Minor comment: it's unclear why the authors choose to repeatedly call out AgdaJS in the beginning.

(1) The paper is fundamentally incomplete: while the authors claim to introduce Mini-Husky as a pared-down programming language, they do not do this at all in the main text of the paper, and even in the extensive appendix, they do not actually provide a full definitions of syntax or semantics.

As example, note that the BNF is Appendix D does not in any way correspond to the example given 5 lines under it, which uses keywords such as mut and assignment operators such as +=, . and assert statements; none of which appear in the BNF. Similarly, no semantics of the language are provided, so it is impossible to verify any proof about its properties. The BNF also does not cover the syntax for type annotations, which is crucial given the paper's focus on typing tasks.

(2) The paper is overclaiming: no attempt is made at showing the suitability of Transformers as "compiler", as two core phases (code generation and optimization) are not even discussed. Text and helpers such as Fig. 2 seem to be written as if compilers only analyze code, but do nothing else. The term "efficient" is used repeatedly without a definition, and it remains unclear what is viewed as efficient (is it meant as running in polynomial time, or in the less formal, but better understood way of being acceptably fast?)

(3) The paper is not well-written, often referring to concepts, identifiers or ideas not introduced. Examples:

• "the computation process is easily represented in Cybertron" (line 358), when Cybertron is only introduced in the following section
• $L$ in line 318 (its meant to be the sequence length I assume, but the last use of $L$ was in l196 and refers to the number of layers)
• "As types are mathematically interpreted in this paper a discrete subset of a vector space" is the only mention of a representation of types in the main text.

(4) The citing of related work is often incorrect.
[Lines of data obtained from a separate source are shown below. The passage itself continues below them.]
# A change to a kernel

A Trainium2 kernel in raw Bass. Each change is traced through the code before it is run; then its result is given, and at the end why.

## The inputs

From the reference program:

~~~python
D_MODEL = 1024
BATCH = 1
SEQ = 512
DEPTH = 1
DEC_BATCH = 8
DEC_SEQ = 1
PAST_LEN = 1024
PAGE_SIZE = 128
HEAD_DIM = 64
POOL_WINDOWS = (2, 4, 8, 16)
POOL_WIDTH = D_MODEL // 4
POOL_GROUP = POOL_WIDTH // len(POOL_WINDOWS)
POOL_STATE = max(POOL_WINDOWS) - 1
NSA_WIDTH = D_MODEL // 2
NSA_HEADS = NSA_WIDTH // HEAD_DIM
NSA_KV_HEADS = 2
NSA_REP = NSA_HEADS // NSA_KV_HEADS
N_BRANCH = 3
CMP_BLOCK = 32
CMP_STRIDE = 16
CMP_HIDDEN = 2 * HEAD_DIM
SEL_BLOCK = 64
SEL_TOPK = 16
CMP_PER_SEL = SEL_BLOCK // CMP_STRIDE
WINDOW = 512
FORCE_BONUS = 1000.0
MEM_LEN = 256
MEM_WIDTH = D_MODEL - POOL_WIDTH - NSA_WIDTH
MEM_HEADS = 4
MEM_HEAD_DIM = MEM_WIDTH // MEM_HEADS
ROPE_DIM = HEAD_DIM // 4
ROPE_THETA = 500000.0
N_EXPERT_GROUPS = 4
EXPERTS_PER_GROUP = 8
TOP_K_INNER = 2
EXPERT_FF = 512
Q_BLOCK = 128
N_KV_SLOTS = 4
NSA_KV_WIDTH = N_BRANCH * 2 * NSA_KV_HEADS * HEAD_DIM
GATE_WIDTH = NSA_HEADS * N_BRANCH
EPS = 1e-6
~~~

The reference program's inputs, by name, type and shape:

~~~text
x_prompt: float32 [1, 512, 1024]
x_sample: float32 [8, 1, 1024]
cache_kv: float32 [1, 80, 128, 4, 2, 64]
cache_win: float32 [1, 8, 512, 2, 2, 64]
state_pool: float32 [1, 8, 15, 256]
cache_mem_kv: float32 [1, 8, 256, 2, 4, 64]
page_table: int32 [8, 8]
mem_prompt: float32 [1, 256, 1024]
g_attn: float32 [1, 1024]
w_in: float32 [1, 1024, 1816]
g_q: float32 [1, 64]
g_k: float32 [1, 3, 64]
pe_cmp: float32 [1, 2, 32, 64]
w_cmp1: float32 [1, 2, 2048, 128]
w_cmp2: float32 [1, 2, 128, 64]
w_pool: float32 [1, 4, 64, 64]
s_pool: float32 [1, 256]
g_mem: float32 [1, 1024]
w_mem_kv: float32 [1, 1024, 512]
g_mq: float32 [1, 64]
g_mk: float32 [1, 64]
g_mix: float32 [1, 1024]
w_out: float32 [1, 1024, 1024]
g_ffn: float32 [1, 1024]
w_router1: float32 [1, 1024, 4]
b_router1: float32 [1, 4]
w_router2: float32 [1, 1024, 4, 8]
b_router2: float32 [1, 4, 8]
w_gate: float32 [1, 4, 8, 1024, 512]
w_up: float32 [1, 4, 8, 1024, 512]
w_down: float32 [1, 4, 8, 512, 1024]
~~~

For example, Sect 3 starts with "The major innovation in the transformer architecture is self-attention", which is surprising given that the Transformers paper ("Attention is all you need") has a related work discussing prior uses of self-attention. On the other hand, the contrast to the most related work to the submitted paper (RASP, Weiss et al. 2021) is not discussed beyond a "Cybertron has a powerful algebraic type system that helps to prove complicated operations beyond simple algorithms" (though that type system is not actually introduced in the paper).

Let me be clear that none of the criticism above is about the actual research, but only about the presentation - I don't feel it's possible to fully grasp the proposed ideas given the paper. To some degree, this is a consequence of the ICLR page limit, and so I would make the following two suggestions to the authors:

(i) Submit to a venue with a longer page limit (e.g., TLMR, or POPL/PLDI/OOPSLA as conferences on the PL side that were open to such contributions in the past - in particular POPL seems appropriate). This will allow for a longer exposition and inclusion of more of the crucial details in the main text.

(ii) Think about the core ideas that make things work, and try to focus the exposition on that. For example, RASP already showed how to express primitive programming constructs as parts of a Transformer, so what is new here? What changes are required to make the proofs work? Think back on early steps of the work: what challenges did you need to overcome? These are the things most interesting for other researchers.